### ACTIVITY
Transcribe the following entries word for word. End with the line where "is the rest." appears.

>>>

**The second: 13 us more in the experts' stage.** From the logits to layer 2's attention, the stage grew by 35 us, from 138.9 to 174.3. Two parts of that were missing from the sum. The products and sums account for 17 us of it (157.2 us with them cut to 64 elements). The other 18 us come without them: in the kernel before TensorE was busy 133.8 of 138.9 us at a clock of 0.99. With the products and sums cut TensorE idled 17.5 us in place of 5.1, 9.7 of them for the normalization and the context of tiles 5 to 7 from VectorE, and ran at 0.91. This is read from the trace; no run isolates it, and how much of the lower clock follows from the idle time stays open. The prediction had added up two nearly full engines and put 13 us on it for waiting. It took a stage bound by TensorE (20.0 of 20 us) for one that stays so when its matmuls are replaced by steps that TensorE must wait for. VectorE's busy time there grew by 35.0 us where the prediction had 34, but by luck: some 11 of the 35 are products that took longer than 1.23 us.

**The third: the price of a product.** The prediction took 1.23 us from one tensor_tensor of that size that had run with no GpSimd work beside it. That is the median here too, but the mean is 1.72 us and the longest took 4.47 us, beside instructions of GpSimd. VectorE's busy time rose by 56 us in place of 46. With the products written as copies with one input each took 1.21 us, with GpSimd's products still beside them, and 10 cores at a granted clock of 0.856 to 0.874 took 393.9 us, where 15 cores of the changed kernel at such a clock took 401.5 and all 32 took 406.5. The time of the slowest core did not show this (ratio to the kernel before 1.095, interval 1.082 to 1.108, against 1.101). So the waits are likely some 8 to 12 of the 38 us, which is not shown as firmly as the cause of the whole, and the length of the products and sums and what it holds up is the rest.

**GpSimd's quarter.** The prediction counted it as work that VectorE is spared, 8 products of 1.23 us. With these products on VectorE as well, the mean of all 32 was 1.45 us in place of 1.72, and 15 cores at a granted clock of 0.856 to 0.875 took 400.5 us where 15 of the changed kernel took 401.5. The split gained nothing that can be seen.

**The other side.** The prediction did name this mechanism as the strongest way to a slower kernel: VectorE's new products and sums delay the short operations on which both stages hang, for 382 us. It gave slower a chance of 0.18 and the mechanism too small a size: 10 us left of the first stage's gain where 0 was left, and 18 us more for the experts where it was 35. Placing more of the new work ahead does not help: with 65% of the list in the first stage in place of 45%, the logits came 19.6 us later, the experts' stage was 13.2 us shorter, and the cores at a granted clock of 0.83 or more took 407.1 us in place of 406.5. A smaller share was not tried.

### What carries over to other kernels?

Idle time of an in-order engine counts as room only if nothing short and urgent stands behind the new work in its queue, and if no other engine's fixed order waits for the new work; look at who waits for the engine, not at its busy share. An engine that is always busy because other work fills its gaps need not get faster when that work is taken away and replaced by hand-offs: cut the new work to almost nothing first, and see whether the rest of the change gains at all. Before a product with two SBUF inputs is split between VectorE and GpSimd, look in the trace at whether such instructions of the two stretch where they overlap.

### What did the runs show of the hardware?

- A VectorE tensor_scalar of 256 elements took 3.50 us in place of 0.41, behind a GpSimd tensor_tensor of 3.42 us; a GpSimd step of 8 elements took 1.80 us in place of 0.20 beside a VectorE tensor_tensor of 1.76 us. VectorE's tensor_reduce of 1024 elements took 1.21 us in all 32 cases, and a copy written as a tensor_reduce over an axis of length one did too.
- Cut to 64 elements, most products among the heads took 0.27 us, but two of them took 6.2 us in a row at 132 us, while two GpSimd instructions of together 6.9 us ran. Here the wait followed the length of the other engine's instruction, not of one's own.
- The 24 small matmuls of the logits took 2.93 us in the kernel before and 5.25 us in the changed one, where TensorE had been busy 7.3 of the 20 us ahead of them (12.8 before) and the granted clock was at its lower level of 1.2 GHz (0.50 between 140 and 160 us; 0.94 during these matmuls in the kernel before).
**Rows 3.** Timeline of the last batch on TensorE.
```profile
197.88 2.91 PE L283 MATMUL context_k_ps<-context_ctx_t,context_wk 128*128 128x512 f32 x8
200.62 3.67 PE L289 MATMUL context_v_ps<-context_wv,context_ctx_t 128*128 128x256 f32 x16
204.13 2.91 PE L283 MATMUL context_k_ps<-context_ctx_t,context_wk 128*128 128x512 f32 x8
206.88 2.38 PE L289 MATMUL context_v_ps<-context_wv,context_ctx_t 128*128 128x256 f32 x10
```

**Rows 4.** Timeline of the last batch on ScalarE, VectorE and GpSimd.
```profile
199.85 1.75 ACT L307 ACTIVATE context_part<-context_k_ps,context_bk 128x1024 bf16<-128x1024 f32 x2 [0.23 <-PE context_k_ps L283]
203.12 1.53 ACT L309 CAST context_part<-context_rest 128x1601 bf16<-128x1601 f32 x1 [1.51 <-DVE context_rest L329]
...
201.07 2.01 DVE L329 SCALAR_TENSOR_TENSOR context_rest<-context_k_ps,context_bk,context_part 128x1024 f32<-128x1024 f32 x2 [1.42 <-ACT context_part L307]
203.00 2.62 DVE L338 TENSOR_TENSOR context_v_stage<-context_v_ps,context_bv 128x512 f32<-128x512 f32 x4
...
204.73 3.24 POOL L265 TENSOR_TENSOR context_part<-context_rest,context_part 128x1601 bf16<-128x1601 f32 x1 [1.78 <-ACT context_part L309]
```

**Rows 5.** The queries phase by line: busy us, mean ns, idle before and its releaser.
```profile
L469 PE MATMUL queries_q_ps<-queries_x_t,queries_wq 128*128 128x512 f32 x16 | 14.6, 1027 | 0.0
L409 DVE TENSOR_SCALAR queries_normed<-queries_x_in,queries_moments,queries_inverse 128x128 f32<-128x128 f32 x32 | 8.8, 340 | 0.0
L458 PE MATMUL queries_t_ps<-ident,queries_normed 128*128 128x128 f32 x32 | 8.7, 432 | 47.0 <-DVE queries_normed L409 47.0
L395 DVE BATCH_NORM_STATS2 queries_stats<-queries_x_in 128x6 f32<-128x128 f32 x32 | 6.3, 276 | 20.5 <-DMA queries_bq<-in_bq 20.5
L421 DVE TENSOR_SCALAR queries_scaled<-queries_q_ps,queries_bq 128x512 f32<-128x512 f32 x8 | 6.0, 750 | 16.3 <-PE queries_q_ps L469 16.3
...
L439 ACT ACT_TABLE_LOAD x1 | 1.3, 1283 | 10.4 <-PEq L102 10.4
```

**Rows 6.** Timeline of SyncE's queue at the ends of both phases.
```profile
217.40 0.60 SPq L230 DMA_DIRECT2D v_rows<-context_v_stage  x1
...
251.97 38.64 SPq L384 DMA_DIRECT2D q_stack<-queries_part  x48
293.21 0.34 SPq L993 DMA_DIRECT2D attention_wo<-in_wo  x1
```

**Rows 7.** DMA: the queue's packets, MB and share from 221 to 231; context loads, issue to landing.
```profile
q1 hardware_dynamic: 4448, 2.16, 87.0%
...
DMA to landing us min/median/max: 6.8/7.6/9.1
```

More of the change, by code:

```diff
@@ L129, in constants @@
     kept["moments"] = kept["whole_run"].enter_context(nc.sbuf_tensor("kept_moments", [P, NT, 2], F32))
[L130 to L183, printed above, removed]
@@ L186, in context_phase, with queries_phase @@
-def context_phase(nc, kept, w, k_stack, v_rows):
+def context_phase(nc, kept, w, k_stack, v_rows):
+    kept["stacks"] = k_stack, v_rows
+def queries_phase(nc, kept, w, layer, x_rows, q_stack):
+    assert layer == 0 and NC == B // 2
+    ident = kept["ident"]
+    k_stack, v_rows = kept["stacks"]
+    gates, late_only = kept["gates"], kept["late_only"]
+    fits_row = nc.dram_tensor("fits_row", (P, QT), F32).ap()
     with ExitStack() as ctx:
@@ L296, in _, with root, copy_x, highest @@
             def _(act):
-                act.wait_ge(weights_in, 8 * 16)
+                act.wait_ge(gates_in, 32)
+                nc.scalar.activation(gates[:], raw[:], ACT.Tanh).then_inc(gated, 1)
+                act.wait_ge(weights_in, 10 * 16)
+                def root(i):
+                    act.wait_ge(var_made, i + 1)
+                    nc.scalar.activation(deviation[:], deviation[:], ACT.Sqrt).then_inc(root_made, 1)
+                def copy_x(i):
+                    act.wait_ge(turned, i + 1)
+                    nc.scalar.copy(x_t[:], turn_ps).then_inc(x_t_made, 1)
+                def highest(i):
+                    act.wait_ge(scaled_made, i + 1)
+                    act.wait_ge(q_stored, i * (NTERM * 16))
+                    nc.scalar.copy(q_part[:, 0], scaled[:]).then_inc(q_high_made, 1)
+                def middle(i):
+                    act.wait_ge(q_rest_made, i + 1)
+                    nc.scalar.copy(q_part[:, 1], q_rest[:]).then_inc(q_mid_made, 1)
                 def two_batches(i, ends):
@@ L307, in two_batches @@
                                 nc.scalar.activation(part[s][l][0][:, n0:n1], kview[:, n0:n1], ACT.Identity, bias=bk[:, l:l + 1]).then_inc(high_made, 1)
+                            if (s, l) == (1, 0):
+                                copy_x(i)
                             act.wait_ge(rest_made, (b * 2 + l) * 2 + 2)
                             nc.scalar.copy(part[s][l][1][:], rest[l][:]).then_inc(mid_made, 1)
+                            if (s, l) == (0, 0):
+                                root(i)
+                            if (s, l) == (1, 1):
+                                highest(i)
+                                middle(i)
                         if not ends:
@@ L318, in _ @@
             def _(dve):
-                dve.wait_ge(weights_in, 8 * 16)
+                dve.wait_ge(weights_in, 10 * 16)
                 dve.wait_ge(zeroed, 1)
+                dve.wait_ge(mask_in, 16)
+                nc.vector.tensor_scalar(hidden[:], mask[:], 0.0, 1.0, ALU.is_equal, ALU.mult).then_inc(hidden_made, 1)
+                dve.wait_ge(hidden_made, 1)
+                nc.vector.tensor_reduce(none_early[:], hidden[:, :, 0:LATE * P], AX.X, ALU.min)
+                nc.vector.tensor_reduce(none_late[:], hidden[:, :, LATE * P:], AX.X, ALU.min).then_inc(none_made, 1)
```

<<<

### WRITTEN RESPONSE
**The second: 13 us more in the experts' stage.** From the logits to layer 2's attention, the stage grew by 35 us, from 138.9 to 174.3. Two parts of that were missing from the sum. The products and sums account for 17 us of it (157.2 us with them cut to 64 elements). The other 18 us come without them: in the kernel before TensorE was busy 133.8 of 138.9 us at a clock of 0.99. With the products and sums cut TensorE idled 17.5 us in place of 5.1, 9.7 of them for the normalization and the context of tiles 5 to 7 from VectorE, and ran at 0.91. This is read from the trace; no run isolates it, and how much of the lower clock follows from the idle time stays open. The prediction had added up two nearly full engines and put 13 us on it for waiting. It took a stage bound by TensorE (20.0 of 20 us) for one that stays so when its matmuls are replaced by steps that TensorE must wait for. VectorE's busy time there grew by 35.0 us where the prediction had 34, but by luck: some 11 of the 35 are products that took longer than 1.23 us.

**The third: the price of a product.** The prediction took 1.23 us from one tensor_tensor of that size that had run with no GpSimd work beside it. That is the median here too, but the mean is 1.72 us and the longest took 4.47 us, beside instructions of GpSimd. VectorE's busy time rose by 56 us in place of 46. With the products written as copies with one input each took 1.21 us, with GpSimd's products still beside them, and 10 cores at a granted clock of 0.856 to 0.874 took 393.9 us, where 15 cores of the changed kernel at such a clock took 401.5 and all 32 took 406.5. The time of the slowest core did not show this (ratio to the kernel before 1.095, interval 1.082 to 1.108, against 1.101). So the waits are likely some 8 to 12 of the 38 us, which is not shown as firmly as the cause of the whole, and the length of the products and sums and what it holds up is the rest.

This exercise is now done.